#### About this task:
The lines to repeat are those below from the one containing "13. Pool's loose" down to the one containing "The version passed the check.", both included; reproduce them exactly and nothing else.

****************

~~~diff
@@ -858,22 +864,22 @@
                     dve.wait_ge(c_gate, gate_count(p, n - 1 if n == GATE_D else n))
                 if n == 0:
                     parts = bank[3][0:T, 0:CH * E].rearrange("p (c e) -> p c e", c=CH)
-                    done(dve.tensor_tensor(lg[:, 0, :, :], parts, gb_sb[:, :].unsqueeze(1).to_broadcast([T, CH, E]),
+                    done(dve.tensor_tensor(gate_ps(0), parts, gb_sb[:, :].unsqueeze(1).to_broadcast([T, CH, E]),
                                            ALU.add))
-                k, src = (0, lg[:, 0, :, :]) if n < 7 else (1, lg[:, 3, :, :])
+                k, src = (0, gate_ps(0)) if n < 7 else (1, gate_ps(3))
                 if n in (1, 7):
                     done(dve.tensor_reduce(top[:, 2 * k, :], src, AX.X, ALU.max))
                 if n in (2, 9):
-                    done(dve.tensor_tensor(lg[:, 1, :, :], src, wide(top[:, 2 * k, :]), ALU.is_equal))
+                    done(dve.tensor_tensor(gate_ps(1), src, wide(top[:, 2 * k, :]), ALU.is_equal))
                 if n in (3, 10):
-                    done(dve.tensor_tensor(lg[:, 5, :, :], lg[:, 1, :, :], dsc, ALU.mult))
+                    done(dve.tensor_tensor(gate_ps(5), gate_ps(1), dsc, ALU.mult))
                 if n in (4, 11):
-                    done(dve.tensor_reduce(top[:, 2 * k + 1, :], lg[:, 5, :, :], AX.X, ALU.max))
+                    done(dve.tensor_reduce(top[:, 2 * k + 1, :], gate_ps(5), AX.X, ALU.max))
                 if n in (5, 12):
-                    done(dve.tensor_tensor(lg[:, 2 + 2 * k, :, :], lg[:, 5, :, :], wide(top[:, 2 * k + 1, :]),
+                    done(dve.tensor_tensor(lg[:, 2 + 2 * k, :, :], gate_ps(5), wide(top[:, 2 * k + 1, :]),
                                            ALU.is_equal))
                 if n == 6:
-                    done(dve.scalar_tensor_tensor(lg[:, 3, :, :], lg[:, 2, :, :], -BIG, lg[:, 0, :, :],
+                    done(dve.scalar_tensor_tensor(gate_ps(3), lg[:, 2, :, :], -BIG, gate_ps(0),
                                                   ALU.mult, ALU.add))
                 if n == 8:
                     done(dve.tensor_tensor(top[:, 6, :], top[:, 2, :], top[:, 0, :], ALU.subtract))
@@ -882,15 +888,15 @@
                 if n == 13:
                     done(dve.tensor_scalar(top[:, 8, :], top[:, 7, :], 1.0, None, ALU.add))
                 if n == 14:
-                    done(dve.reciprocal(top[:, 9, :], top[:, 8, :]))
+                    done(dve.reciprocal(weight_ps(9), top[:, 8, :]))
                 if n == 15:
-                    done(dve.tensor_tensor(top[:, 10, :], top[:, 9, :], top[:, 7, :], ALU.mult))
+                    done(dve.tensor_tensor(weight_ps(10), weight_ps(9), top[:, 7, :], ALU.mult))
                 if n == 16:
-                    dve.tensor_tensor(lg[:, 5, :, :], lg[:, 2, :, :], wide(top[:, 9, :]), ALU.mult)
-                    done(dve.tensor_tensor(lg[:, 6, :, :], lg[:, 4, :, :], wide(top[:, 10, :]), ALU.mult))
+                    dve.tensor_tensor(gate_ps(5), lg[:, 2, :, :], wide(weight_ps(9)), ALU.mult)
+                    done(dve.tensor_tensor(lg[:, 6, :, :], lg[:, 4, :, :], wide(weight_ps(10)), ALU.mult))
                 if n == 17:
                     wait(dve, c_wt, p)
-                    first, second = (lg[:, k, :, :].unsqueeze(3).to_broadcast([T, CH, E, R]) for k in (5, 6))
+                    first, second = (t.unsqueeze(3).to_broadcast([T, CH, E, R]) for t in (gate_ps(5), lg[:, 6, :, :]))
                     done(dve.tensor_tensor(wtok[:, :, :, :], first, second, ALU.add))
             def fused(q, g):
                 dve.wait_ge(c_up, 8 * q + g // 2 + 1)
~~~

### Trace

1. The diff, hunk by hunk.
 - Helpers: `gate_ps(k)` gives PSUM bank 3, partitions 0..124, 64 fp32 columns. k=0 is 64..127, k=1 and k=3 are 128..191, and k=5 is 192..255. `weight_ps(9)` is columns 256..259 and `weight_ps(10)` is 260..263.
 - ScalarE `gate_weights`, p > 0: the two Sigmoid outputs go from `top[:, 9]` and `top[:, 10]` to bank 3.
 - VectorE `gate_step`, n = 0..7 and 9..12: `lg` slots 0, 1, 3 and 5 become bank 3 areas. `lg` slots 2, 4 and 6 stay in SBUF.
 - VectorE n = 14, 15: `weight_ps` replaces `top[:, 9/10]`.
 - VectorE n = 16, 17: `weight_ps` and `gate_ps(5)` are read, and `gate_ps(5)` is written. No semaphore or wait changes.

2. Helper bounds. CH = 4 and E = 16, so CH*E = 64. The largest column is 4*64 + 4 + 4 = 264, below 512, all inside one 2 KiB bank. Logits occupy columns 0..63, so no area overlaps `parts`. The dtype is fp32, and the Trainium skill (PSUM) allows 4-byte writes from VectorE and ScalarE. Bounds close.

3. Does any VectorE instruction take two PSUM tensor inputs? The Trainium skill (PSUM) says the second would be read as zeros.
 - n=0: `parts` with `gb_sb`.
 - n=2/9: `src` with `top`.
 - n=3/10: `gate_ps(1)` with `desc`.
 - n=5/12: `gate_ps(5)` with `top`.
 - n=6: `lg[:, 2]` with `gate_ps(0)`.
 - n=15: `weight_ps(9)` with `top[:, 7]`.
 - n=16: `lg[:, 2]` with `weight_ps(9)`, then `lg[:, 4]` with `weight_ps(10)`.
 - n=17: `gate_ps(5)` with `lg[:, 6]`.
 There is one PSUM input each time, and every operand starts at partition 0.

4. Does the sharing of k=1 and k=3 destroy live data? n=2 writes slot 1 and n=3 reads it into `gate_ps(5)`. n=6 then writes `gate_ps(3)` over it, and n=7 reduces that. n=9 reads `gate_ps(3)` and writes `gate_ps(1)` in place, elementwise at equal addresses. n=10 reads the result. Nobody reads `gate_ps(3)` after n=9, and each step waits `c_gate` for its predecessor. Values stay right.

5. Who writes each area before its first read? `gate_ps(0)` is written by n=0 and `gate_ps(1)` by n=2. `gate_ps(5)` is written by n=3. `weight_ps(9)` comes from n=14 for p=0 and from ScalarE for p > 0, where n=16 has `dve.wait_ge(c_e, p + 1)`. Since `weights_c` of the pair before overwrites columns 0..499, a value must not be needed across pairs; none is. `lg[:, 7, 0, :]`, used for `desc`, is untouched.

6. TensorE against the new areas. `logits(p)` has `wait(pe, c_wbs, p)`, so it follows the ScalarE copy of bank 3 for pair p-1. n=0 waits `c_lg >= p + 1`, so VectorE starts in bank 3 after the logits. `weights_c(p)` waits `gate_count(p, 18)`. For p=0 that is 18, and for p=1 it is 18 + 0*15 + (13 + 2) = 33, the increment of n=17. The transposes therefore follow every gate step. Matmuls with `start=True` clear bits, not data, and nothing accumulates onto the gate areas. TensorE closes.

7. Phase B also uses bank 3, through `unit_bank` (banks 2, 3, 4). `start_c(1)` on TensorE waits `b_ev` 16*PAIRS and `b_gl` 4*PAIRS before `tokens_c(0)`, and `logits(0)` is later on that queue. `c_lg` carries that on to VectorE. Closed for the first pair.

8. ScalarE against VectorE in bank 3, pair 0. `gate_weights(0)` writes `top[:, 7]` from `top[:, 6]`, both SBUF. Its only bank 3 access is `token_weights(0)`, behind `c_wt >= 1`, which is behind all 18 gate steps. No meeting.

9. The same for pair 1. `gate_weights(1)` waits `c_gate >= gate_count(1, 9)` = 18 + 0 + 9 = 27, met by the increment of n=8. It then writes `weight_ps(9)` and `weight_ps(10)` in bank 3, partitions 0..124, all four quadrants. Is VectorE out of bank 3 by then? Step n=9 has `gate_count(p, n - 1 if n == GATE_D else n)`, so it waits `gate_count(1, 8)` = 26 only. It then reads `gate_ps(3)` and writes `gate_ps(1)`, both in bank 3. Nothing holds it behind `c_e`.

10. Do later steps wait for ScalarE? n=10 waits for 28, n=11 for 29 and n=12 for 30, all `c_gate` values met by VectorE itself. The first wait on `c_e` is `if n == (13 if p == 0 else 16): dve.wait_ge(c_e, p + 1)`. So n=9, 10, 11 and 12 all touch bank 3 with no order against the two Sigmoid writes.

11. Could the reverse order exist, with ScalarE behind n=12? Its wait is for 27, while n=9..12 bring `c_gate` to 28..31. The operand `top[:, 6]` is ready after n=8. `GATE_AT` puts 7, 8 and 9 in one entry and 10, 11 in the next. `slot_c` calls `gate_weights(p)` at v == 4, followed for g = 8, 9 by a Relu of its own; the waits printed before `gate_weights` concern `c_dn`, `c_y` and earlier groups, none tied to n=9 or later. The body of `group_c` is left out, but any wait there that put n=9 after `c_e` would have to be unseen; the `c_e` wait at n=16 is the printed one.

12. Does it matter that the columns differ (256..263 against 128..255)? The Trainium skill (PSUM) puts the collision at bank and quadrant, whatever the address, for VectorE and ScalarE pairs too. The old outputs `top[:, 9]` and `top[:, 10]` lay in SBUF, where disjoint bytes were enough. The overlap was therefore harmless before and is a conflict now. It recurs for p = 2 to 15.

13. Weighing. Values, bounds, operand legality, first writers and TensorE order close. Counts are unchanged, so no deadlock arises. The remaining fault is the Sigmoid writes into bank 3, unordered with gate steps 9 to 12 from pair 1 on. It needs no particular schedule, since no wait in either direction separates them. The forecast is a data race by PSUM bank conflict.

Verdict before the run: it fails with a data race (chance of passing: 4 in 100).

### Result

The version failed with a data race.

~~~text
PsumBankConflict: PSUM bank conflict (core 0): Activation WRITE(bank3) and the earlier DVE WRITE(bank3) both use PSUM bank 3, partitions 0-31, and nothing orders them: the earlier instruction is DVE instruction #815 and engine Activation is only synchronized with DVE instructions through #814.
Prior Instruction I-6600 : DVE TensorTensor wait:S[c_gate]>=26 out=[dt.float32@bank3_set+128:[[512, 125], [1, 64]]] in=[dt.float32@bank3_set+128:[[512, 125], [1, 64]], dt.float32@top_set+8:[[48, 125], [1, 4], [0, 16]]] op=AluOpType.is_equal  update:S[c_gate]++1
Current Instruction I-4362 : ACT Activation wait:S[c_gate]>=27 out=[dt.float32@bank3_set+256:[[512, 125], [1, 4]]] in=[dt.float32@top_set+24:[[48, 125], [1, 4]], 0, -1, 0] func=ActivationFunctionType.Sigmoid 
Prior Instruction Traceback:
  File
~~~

****************

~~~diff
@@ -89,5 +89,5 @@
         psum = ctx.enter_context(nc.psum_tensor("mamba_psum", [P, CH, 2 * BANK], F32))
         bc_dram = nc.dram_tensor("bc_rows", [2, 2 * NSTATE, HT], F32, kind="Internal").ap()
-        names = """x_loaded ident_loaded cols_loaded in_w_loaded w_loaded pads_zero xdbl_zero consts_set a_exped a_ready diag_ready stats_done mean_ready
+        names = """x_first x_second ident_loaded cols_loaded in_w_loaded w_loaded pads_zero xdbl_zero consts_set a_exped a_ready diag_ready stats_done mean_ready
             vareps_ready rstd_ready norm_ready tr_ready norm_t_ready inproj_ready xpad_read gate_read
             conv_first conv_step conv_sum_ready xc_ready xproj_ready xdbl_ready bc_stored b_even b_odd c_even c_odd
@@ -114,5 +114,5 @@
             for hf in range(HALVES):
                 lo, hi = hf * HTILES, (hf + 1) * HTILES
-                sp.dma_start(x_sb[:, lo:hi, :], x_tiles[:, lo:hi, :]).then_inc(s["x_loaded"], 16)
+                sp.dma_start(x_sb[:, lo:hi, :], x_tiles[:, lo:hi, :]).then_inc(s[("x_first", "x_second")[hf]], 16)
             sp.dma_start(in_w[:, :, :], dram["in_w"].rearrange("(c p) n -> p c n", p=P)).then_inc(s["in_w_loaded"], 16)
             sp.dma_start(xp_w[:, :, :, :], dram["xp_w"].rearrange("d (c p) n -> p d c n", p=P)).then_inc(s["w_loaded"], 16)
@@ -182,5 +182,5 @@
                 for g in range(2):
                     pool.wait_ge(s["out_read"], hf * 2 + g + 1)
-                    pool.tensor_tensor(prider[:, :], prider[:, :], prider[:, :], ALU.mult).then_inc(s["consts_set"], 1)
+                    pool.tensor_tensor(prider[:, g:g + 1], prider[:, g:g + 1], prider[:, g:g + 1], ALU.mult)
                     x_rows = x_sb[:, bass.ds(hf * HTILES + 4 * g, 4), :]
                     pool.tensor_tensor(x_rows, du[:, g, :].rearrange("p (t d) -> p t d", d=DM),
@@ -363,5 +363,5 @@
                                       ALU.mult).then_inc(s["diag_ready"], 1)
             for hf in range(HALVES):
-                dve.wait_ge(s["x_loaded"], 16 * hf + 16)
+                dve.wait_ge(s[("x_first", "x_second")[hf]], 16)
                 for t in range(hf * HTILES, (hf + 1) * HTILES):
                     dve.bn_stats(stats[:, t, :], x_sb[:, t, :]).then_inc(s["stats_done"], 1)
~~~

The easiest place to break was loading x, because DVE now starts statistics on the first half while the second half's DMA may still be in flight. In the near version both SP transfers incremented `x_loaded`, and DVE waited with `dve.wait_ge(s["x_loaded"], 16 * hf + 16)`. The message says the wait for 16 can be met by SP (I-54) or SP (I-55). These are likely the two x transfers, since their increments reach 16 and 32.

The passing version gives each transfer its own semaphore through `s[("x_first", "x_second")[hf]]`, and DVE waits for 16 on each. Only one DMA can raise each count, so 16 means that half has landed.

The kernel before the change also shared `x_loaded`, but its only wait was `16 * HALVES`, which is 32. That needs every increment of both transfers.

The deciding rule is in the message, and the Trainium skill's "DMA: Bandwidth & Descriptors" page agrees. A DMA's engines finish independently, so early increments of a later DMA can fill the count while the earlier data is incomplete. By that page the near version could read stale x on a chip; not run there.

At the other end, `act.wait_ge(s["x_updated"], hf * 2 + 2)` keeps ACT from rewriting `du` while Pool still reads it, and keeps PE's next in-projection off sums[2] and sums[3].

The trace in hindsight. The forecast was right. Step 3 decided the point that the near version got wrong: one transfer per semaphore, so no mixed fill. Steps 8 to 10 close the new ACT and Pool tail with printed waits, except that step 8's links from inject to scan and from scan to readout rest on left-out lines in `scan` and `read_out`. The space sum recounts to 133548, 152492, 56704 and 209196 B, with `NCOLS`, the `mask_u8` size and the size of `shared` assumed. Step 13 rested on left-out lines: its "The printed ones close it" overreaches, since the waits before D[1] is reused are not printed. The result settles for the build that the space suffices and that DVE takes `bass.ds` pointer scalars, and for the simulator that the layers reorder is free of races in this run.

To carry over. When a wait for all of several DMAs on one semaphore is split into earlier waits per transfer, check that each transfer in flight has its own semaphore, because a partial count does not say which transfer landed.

****************

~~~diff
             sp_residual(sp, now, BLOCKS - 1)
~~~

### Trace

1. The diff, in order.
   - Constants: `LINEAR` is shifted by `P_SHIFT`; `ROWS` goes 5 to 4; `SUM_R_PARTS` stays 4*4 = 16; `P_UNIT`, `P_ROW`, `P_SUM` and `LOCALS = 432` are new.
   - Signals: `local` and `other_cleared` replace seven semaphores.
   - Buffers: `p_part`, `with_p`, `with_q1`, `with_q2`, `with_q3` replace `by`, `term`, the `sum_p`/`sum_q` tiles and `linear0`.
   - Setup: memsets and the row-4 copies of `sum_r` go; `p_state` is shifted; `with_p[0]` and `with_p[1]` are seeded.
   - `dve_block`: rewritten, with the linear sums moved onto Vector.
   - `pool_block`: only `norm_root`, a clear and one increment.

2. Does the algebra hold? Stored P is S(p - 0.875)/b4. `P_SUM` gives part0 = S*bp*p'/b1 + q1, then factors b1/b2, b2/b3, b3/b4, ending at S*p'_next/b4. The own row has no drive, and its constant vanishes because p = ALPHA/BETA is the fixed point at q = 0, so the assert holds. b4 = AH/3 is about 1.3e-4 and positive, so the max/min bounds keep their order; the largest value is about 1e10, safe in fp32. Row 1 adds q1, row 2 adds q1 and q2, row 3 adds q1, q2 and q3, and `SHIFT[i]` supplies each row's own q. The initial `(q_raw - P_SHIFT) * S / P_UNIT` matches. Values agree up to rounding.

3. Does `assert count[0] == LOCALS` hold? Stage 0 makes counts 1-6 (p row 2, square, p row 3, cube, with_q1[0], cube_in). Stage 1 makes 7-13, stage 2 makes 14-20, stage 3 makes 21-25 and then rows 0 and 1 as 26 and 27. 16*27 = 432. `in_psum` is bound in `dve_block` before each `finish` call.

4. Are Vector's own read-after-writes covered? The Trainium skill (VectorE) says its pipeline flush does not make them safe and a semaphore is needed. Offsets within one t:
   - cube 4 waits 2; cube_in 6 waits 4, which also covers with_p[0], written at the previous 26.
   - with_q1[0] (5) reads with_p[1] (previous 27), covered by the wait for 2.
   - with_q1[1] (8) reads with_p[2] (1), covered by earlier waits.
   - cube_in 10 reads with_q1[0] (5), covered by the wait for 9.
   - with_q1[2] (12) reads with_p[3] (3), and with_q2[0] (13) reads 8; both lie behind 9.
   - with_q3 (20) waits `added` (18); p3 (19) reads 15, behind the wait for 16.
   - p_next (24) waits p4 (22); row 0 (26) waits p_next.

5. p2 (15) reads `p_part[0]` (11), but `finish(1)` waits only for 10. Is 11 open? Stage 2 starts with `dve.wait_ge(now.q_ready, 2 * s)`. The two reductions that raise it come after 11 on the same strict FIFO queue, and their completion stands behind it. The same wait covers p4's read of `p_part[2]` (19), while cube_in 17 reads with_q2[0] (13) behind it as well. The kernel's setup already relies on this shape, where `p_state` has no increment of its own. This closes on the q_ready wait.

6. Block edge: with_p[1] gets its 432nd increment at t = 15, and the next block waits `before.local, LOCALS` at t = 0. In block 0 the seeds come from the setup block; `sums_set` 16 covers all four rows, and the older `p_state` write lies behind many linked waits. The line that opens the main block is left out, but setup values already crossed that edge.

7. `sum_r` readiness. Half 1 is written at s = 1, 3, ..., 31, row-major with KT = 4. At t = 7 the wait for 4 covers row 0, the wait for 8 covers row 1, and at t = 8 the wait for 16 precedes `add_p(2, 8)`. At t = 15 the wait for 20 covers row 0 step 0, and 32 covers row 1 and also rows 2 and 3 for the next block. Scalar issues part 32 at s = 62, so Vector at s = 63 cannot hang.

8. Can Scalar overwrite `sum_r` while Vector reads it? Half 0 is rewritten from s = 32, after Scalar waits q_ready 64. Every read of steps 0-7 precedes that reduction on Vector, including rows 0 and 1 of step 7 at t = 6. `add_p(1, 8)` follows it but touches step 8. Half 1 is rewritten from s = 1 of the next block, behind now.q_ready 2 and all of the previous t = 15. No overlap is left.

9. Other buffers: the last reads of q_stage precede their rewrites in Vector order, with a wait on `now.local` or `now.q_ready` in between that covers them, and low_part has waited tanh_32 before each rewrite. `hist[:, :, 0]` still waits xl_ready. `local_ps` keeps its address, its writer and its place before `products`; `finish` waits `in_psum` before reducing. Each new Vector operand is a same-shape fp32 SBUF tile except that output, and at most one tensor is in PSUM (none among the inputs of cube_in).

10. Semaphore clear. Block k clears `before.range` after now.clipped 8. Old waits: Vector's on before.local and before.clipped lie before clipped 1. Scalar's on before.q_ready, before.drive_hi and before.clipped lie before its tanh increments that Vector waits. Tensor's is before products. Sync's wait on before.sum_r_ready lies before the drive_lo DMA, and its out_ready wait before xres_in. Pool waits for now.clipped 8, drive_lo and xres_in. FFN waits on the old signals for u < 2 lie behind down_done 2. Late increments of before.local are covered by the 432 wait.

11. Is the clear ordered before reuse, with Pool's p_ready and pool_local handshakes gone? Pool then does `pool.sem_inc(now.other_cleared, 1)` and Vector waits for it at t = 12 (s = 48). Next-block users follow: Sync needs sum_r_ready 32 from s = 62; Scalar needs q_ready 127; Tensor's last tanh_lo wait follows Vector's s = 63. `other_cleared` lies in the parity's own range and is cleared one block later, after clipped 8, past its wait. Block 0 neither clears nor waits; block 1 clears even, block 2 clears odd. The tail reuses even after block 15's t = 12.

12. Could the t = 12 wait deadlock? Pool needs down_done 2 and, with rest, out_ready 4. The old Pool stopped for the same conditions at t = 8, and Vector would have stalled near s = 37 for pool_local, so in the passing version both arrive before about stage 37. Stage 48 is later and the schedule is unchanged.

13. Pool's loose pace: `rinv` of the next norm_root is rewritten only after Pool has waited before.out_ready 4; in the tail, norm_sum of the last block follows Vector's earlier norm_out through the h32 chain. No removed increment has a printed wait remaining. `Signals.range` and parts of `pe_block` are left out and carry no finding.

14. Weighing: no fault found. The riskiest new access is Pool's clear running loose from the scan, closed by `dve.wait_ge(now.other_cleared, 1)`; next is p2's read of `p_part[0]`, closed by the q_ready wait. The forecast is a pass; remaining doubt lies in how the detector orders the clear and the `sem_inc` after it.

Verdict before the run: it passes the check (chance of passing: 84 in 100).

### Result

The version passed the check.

****************

#### Output of the exercise:
13. Pool's loose pace: `rinv` of the next norm_root is rewritten only after Pool has waited before.out_ready 4; in the tail, norm_sum of the last block follows Vector's earlier norm_out through the h32 chain. No removed increment has a printed wait remaining. `Signals.range` and parts of `pe_block` are left out and carry no finding.

14. Weighing: no fault found. The riskiest new access is Pool's clear running loose from the scan, closed by `dve.wait_ge(now.other_cleared, 1)`; next is p2's read of `p_part[0]`, closed by the q_ready wait. The forecast is a pass; remaining doubt lies in how the detector orders the clear and the `sem_inc` after it.

Verdict before the run: it passes the check (chance of passing: 84 in 100).

### Result

The version passed the check.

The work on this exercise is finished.